Fire Runner is a steel roller coaster at Lost Island Theme Park in Waterloo, Iowa. Fire Runner is a Raptor-model single-rail roller coaster manufactured by Rocky Mountain Construction.

Within the park's storyline, the Fire Runner event is the climax of the Cinder Festival, an Olympiad style event held by the Mura Clan that takes the form of a parkour race down the slopes of the volcano and lava fields of the realm and rooftops of parts of the village.
==History==
On August 16, 2024, the park officially announced Fire Runner, the first single-rail coaster in the Midwest. On July 18, 2025, the park held Fire Runner's media day. The ride officially opened to the public later that day.

On January 2, 2026, Fire Runner received USA Today's 10 BEST Choice Awards 'Best New Theme Park Attraction' award. A flythrough tunnel would be added for the 2026 season.

==Ride experience==
===Layout===
The lava tube entrance of the attraction features a photo-opportunity allowing guests to sit on a throne and be crowned as a Fire Runner champion.

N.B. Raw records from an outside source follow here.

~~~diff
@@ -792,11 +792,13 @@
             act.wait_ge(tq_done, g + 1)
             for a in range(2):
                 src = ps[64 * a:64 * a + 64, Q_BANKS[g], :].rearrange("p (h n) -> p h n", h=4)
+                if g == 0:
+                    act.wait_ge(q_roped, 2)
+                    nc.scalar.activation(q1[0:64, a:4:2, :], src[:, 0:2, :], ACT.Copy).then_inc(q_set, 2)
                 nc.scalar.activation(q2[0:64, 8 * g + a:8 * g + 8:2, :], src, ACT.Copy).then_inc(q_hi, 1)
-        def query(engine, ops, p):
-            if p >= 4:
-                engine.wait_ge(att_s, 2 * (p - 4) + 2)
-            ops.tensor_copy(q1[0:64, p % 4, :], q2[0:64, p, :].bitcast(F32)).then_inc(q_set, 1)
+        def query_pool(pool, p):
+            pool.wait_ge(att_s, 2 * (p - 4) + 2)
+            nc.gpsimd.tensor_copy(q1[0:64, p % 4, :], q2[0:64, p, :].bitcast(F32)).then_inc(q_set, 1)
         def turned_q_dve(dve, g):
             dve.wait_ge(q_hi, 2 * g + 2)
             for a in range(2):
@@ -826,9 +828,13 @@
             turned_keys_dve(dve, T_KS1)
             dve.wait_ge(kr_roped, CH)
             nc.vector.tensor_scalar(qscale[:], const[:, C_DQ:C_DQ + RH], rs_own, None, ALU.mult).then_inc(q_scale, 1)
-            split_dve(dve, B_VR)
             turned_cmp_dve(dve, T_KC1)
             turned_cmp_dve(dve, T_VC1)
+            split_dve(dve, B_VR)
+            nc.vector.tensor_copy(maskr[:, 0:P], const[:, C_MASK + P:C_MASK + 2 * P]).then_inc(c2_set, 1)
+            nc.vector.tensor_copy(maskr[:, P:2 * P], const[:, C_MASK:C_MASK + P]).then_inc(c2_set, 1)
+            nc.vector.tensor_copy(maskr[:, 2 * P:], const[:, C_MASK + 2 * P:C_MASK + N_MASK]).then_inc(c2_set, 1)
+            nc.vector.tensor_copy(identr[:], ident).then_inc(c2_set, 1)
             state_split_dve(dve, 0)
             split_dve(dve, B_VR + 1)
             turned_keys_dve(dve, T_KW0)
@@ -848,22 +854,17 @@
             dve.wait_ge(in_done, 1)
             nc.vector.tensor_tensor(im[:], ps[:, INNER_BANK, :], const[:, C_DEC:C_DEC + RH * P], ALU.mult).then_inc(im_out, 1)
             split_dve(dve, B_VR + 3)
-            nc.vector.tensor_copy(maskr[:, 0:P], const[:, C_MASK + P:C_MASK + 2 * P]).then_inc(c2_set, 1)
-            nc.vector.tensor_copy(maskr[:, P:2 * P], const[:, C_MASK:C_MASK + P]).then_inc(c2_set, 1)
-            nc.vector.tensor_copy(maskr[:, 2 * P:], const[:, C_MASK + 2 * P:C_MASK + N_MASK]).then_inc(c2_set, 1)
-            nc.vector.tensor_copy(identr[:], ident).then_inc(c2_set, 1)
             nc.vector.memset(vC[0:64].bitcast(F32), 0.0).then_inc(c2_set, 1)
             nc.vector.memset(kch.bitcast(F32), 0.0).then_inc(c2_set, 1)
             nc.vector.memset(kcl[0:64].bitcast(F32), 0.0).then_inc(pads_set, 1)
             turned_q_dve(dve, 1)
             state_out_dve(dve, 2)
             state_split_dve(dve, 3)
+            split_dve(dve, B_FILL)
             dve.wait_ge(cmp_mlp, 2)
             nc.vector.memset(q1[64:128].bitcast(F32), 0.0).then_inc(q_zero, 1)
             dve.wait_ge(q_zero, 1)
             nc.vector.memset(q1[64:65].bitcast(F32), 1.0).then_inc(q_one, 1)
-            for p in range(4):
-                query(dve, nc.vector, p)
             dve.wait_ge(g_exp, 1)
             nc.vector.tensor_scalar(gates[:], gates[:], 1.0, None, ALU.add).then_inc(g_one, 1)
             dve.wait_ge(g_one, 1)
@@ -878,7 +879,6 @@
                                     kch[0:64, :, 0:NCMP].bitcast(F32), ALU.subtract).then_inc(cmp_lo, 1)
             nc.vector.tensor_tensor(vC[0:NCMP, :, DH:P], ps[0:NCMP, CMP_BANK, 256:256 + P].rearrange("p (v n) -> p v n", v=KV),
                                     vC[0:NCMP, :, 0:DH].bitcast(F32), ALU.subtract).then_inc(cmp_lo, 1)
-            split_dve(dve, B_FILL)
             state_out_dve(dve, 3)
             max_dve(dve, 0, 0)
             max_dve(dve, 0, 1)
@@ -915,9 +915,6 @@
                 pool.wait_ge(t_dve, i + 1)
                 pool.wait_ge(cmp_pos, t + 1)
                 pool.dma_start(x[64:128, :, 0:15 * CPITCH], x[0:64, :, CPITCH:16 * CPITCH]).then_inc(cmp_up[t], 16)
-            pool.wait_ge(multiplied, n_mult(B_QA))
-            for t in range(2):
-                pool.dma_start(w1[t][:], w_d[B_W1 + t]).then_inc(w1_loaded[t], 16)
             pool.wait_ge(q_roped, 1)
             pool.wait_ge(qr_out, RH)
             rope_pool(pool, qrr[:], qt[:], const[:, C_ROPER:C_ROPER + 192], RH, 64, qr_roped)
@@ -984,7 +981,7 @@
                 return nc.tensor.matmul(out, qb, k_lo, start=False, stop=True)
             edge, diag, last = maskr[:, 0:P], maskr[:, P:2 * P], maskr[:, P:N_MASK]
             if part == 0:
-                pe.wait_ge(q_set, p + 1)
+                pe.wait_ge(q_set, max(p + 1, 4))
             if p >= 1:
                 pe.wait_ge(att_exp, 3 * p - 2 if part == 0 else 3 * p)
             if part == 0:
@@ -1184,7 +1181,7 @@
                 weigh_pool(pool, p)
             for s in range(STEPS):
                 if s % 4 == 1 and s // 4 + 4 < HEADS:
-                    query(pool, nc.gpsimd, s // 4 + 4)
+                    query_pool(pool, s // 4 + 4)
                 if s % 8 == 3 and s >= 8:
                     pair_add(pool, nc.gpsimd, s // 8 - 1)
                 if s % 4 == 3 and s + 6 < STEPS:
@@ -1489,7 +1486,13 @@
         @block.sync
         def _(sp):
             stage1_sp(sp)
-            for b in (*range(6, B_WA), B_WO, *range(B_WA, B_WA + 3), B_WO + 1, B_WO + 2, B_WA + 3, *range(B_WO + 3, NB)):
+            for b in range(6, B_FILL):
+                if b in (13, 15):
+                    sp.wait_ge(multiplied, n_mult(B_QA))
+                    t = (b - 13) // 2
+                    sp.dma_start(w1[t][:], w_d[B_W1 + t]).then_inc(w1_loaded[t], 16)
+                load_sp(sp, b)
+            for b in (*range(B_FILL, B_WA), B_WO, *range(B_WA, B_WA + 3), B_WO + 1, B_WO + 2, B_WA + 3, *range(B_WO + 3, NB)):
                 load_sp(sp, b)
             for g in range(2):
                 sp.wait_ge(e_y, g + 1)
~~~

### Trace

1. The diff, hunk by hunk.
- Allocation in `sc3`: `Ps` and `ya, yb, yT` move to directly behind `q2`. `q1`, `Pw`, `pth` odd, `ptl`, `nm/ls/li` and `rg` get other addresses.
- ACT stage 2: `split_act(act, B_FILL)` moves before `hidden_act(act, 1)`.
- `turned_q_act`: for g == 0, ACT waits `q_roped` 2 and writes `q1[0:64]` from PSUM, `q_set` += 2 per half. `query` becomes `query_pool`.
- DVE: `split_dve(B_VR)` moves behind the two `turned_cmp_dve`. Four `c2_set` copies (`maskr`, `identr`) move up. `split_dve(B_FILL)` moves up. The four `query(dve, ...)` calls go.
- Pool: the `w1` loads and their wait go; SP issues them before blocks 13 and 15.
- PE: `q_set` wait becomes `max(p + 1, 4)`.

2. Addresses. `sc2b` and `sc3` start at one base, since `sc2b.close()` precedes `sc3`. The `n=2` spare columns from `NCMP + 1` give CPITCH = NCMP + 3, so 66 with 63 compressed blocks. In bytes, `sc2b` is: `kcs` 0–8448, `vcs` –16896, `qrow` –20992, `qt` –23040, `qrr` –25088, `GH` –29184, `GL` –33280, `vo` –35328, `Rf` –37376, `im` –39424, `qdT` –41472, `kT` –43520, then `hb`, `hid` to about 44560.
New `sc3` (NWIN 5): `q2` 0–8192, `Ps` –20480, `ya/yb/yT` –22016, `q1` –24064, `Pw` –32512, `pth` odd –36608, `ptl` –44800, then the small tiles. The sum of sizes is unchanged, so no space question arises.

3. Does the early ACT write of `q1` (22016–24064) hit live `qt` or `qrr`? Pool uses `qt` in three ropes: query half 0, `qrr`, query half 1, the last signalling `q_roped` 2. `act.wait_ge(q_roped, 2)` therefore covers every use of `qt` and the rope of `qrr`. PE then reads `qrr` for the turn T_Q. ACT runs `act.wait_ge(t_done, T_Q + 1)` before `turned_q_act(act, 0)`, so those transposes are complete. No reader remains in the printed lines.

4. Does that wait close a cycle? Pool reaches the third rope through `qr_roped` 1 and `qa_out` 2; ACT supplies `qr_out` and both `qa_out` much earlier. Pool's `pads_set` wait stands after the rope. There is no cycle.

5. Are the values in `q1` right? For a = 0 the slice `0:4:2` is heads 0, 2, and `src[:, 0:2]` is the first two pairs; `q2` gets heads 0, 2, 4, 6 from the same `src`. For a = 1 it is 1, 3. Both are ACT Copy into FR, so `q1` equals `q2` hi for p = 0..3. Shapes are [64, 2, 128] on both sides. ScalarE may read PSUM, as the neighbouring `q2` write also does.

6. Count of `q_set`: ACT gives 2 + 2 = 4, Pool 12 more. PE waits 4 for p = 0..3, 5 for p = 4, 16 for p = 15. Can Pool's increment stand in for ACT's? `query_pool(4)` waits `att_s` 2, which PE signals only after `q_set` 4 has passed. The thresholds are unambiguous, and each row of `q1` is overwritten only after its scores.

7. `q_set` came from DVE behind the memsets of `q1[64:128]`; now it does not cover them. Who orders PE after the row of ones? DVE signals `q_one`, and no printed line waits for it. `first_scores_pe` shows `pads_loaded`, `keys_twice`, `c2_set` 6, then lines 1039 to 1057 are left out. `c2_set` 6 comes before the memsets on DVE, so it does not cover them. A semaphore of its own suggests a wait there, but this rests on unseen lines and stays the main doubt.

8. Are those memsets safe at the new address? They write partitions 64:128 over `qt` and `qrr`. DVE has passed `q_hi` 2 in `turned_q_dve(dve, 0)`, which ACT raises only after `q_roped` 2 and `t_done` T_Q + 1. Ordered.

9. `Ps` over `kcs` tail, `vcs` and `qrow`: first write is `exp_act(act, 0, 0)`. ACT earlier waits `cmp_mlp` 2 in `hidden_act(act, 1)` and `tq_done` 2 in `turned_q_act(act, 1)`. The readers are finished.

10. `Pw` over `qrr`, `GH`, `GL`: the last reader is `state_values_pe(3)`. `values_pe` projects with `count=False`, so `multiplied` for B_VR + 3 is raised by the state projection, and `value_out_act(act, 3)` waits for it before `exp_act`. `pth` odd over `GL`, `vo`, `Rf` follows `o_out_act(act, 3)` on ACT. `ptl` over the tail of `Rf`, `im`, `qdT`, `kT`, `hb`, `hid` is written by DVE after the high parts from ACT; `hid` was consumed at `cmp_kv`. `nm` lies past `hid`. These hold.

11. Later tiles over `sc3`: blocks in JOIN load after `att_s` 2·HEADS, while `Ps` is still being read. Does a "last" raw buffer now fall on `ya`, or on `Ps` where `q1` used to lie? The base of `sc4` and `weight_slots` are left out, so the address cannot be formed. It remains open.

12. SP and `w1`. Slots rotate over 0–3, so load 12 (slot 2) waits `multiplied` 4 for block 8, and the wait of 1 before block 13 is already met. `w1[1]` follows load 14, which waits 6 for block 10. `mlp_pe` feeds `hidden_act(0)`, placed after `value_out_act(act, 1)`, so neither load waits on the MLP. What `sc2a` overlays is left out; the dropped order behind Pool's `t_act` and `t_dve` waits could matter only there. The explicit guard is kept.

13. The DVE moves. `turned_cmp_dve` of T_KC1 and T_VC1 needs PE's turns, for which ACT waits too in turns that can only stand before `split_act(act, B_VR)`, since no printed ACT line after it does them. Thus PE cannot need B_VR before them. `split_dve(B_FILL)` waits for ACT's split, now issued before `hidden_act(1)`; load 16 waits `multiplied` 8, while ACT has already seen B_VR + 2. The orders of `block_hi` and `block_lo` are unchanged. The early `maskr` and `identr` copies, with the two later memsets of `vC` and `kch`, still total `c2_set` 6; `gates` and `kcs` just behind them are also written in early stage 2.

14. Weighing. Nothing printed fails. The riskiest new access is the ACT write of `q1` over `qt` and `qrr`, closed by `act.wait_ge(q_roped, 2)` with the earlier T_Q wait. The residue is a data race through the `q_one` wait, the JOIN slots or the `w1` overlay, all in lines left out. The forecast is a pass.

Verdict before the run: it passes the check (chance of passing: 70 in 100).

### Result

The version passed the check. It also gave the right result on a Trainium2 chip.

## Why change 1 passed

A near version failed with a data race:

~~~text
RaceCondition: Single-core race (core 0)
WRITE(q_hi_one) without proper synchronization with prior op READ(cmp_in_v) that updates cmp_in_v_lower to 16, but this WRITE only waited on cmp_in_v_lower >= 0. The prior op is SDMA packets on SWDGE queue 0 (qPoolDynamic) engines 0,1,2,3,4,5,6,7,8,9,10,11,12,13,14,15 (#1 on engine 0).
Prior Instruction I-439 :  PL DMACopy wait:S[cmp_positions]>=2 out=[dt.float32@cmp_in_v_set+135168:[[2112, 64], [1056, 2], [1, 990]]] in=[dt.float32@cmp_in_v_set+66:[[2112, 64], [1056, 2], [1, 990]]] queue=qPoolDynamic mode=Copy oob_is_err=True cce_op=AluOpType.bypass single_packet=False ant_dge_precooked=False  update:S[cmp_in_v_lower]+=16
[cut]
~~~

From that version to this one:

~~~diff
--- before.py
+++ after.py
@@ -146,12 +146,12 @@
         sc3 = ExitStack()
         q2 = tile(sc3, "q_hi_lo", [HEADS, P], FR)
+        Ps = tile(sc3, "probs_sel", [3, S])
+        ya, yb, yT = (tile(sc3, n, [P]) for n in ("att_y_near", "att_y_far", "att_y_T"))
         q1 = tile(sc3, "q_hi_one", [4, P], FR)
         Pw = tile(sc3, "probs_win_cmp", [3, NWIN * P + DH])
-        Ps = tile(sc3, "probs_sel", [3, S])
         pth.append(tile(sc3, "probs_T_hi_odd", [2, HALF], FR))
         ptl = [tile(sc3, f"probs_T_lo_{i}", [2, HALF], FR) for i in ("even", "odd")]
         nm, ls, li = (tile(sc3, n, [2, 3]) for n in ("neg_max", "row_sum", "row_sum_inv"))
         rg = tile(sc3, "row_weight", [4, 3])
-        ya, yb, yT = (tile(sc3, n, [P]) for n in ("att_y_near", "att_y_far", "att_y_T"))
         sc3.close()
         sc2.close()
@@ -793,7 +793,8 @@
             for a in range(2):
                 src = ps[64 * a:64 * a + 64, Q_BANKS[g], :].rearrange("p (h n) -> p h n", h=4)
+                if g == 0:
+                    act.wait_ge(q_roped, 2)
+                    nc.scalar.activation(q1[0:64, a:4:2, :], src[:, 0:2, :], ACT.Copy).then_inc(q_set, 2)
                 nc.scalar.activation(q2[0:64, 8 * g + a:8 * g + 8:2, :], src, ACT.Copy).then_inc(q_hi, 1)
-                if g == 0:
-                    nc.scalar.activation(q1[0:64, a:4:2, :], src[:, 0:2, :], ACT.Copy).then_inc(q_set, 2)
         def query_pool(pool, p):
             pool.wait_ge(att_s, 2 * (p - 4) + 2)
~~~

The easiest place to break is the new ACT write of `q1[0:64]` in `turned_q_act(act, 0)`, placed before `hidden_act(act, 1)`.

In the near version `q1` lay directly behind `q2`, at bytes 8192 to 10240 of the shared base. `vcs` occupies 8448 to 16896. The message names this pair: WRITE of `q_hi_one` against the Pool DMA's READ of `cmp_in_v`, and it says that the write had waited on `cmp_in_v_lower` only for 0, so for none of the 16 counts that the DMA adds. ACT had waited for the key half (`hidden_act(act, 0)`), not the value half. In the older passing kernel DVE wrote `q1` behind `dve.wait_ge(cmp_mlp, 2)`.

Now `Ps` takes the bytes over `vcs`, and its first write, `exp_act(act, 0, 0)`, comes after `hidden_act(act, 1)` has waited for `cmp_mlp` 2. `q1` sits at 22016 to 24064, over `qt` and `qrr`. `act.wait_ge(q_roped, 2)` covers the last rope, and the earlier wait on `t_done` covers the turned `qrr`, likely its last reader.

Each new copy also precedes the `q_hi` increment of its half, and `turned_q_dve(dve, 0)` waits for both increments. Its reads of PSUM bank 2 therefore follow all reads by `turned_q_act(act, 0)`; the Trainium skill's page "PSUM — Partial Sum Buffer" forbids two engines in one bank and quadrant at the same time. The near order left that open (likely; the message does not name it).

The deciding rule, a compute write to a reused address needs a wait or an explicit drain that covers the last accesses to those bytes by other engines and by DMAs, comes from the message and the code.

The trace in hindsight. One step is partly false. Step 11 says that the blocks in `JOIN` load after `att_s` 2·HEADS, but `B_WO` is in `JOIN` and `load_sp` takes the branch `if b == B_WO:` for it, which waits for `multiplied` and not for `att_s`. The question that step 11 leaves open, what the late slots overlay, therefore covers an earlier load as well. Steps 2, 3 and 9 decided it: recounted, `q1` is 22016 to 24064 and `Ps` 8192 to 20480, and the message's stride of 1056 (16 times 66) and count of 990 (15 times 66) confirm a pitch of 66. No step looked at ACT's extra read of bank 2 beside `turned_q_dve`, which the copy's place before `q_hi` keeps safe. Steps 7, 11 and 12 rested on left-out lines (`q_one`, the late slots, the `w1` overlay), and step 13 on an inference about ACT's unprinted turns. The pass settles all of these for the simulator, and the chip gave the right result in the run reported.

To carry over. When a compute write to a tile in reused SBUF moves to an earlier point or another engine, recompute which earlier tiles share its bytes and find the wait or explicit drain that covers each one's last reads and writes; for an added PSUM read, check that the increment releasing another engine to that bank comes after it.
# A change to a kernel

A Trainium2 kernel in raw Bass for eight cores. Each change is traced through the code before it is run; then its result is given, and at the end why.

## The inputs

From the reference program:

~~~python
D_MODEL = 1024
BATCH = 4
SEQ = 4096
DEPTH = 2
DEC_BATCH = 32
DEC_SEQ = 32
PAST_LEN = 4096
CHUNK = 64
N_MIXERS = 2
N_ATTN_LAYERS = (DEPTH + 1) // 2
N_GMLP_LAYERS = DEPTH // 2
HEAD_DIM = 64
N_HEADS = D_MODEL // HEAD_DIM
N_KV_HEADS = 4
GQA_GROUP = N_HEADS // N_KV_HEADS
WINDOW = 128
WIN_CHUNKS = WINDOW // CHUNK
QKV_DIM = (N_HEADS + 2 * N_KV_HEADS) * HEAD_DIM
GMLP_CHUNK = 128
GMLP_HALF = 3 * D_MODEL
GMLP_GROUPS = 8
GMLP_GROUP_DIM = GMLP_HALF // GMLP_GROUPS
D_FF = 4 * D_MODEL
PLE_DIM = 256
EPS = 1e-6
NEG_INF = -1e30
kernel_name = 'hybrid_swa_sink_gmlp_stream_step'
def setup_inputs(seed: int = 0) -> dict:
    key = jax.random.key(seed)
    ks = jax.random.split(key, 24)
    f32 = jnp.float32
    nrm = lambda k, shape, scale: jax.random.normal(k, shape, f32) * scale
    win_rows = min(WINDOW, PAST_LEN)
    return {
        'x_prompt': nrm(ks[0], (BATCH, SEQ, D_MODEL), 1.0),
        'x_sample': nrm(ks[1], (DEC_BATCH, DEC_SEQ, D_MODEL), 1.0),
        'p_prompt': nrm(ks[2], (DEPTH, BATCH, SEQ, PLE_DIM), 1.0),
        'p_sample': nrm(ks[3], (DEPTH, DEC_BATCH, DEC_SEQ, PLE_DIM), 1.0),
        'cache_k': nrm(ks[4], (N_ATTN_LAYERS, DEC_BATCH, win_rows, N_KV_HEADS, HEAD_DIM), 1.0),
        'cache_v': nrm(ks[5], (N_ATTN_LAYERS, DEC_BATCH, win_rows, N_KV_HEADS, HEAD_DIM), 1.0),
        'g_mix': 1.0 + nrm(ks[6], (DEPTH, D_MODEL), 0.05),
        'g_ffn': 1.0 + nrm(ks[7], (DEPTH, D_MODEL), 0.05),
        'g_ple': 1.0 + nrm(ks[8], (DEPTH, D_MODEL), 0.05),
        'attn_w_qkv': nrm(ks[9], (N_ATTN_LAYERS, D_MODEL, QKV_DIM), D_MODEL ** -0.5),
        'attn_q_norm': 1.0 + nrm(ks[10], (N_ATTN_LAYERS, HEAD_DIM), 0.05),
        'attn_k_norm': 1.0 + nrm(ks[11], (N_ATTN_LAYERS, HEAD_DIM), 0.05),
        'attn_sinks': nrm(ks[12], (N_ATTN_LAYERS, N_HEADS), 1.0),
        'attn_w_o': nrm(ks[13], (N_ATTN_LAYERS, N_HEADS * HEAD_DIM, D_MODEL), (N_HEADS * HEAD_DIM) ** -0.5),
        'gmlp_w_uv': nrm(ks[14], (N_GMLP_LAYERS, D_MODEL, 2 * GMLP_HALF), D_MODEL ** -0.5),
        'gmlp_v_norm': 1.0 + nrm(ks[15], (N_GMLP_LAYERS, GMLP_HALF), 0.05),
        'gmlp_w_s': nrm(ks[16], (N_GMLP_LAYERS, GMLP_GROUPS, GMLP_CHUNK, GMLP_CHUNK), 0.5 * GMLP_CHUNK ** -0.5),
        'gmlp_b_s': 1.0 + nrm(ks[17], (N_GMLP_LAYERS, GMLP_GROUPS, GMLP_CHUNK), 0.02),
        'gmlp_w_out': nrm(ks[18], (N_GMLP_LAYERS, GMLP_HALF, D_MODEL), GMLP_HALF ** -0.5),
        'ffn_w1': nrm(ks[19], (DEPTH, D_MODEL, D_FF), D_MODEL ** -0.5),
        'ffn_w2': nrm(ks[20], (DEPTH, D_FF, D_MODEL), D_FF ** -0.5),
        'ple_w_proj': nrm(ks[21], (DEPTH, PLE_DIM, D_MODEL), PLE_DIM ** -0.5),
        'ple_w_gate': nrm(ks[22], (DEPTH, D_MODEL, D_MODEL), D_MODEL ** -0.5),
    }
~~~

The ride begins by exiting the station and immediately ascending the 92-foot-tall (29m) chain lift hill. The train then does a 180-degree turn and enters the 87-degree drop, diving and reaching a maximum speed of 52 mph (84 km/h), which when viewed from the angle of the park's entry courtyard, gives the illusion of it diving into Mura's volcano. It enters a dive loop and rises up an off-axis airtime hill, followed by an ascending, banked turnaround, where it proceeds into a banked turn to the left. The train drops and immediately traverses a cutback followed by a corkscrew. The finale features a quick dip into an over-banked turn and ends with a small ascent into the brake run.

===Trains===
Fire Runner features two, twelve-passenger trains, unlike the trains of its clone, Stunt Pilot, which feature ten-passenger trains. Riders are arranged one across in a single row. The lead train features the sculpted face of Vayla, one of the past champions of the Fire Runner event.